Not someday. Today. “Someday” is where completion goes to die.
Fourth, Elders drop the argument with the past.
This is where most people get stuck. They want completion—but only if what happened didn’t happen.
That’s not completion. That’s fantasy.
An Elder lets what happened be what happened. No appeal. No retrial.
And finally, they declare it complete.
Not casually. Not as a bypass. But as a conscious act when the work is done.
Completion is a stand you take.
And just to keep it human: most people don’t need ten more years of analysis.
They need a phone… and a spine.
Completion isn’t mystical. It’s disciplined.
And when something is truly complete, it no longer takes up real estate in your life.
Play it loud and dance: When you’re complete, “you’re already gone.”

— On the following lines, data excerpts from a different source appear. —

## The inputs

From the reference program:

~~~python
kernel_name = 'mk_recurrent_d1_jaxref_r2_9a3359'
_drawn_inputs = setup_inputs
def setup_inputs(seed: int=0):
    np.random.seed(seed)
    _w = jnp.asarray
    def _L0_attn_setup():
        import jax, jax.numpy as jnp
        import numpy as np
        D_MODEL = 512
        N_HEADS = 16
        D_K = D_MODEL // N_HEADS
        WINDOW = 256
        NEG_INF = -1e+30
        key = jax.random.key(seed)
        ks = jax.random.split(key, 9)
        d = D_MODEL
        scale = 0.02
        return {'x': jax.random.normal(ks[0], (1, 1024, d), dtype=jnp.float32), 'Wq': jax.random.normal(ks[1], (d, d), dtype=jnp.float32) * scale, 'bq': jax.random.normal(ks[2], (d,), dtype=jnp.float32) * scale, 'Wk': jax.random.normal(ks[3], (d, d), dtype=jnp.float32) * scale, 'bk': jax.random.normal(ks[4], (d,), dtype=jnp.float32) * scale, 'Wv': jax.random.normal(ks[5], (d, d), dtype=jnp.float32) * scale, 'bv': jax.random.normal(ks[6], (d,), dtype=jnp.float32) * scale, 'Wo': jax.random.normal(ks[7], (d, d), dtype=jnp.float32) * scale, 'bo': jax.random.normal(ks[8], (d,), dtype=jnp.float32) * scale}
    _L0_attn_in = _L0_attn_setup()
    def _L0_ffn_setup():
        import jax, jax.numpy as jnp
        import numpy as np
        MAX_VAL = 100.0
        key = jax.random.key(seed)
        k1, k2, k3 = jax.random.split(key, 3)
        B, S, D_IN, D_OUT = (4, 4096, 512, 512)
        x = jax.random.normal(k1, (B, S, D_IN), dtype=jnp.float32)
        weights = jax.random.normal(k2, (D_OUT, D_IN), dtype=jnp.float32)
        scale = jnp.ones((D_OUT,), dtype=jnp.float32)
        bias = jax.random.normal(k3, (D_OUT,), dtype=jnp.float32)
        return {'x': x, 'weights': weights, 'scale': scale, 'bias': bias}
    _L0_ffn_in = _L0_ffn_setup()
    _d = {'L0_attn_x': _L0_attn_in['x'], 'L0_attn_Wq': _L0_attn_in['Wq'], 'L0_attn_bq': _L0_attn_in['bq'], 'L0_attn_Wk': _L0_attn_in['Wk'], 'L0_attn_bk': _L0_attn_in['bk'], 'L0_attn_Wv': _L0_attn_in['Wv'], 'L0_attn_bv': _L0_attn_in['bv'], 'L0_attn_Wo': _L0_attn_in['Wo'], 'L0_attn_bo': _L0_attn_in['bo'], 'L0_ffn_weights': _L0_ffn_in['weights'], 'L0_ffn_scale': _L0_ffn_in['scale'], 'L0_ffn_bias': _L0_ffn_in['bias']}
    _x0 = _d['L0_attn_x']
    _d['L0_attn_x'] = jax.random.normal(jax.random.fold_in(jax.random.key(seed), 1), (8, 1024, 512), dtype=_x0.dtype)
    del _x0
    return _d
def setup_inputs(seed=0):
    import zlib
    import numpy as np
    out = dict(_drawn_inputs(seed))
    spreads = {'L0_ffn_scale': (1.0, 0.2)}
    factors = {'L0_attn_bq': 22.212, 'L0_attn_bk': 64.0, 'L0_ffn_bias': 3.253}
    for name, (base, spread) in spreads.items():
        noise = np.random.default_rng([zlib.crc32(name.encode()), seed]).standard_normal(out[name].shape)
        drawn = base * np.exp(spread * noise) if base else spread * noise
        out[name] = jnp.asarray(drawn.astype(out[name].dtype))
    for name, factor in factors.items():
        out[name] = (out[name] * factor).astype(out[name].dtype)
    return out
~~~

Living at this time on earth, in our country, at our age, now with our greater authenticity, empathy, and deeper concern for not just our future but the future itself, it's difficult to be complete, especially when the it, he, she, or they doesn't go away physically.
Everyday. Headlines. Talk in the hallway, at the bar. On every screen. All the time. You can feel the resentment in yourself and see it on the faces of people everywhere. You're upset you have to live your life in these waters. And you are taking action, writing, speaking, protesting, praying, meditating, but it keeps returning.

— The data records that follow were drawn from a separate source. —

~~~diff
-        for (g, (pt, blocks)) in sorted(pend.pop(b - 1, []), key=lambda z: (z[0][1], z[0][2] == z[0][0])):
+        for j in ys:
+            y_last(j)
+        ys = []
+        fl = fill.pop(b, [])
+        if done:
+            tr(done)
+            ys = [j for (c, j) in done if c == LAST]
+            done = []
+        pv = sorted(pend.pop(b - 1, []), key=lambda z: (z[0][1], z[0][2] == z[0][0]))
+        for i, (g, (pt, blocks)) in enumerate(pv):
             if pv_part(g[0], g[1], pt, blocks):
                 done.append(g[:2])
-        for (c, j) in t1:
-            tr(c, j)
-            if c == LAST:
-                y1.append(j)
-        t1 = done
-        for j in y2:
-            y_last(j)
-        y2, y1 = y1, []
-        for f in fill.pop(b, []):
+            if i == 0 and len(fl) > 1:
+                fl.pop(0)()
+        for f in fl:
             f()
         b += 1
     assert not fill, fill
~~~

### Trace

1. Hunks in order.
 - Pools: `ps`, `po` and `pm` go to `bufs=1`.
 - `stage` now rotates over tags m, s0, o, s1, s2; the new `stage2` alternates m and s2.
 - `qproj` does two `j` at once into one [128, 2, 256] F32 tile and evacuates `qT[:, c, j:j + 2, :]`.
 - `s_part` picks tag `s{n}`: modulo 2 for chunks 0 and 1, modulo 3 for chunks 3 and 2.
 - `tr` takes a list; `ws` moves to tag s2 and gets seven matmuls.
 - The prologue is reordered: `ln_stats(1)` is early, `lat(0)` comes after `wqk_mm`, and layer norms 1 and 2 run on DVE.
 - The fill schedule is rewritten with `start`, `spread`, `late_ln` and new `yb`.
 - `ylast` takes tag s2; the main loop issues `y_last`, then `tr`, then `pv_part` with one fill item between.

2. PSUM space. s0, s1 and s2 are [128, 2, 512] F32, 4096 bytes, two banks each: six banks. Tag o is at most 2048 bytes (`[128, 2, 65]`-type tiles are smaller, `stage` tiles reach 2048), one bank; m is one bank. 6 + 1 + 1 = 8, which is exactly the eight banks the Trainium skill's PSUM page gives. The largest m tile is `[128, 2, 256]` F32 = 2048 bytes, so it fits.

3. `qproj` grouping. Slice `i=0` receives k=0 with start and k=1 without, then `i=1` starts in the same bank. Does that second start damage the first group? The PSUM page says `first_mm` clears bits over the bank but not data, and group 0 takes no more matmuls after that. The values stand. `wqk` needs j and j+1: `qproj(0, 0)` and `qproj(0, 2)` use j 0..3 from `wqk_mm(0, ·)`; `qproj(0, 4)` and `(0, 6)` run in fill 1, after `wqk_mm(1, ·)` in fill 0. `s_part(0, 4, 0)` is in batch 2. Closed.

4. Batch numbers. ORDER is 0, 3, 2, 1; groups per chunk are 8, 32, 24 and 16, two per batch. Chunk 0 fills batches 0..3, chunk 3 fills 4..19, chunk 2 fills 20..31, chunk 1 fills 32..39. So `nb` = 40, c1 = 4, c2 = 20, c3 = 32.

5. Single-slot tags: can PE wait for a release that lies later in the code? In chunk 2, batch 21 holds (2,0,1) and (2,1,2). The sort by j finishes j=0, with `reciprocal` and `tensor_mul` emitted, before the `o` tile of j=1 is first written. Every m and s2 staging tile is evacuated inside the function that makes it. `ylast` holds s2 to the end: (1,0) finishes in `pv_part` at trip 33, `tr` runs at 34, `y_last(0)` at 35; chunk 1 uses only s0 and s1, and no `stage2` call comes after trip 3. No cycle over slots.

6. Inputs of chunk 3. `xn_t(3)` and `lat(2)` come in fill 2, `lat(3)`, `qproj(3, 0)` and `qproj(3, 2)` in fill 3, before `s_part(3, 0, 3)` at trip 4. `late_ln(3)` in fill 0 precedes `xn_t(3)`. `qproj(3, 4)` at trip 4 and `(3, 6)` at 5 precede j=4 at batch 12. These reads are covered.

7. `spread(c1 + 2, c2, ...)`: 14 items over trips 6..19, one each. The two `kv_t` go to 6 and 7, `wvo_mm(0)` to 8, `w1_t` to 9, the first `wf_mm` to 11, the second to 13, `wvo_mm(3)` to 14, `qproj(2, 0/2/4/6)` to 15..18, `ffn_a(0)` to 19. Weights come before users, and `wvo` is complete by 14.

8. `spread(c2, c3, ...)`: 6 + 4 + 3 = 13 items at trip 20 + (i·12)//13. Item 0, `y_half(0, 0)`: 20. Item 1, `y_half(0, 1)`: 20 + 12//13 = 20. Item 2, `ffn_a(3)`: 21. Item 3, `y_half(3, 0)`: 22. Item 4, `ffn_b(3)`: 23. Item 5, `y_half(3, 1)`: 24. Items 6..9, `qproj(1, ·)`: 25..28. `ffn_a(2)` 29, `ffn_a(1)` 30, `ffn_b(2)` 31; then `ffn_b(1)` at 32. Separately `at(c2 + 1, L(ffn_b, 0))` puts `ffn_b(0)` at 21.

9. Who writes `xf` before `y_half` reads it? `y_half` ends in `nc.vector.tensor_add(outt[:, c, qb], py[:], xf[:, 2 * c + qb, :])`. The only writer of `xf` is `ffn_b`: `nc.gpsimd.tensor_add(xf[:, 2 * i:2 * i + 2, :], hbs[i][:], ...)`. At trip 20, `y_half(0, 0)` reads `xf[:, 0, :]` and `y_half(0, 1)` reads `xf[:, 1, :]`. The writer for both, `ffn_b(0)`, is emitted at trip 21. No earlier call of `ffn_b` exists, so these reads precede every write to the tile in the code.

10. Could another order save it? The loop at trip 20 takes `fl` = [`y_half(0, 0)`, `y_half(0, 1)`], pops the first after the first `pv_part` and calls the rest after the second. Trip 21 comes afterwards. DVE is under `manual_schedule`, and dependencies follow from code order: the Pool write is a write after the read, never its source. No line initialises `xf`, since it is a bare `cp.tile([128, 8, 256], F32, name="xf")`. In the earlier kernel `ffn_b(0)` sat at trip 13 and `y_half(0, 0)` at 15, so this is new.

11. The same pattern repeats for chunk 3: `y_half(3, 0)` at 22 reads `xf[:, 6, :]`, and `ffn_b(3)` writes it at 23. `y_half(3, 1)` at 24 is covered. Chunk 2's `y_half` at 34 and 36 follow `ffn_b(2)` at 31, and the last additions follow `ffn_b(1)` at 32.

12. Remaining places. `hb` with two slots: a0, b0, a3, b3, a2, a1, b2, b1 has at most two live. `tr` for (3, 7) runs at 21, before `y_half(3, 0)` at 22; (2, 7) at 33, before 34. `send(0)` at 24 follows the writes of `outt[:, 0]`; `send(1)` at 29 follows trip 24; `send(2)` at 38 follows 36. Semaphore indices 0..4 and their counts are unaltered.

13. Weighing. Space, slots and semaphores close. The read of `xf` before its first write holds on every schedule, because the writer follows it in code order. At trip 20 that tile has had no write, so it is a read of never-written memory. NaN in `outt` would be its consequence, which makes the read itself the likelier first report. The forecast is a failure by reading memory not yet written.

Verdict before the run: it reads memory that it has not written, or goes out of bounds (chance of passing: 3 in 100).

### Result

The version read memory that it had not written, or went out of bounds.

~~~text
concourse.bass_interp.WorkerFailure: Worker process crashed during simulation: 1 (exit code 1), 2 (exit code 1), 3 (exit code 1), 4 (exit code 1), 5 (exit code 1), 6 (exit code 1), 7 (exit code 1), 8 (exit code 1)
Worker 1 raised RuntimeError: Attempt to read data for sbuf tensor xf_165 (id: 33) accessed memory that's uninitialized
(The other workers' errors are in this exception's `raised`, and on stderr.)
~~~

You, me, everyone is feeling it. What I recommend you focus on is not the exterior. It will do what it does. And not to get indifferent about it. No, I am suggesting work on what remains incomplete in your life, living or dead. And identify what you need to do, say, and act to get complete. And do that. A way better use of your time, and more importantly, when you leave the planet, you'll be way lighter.
What a ‘complete’ experience reading this and knowing the truth of it through the practice of it and when I don’t! Thanks Mark. Oh…What a great song to encapsulate the message! Rock on!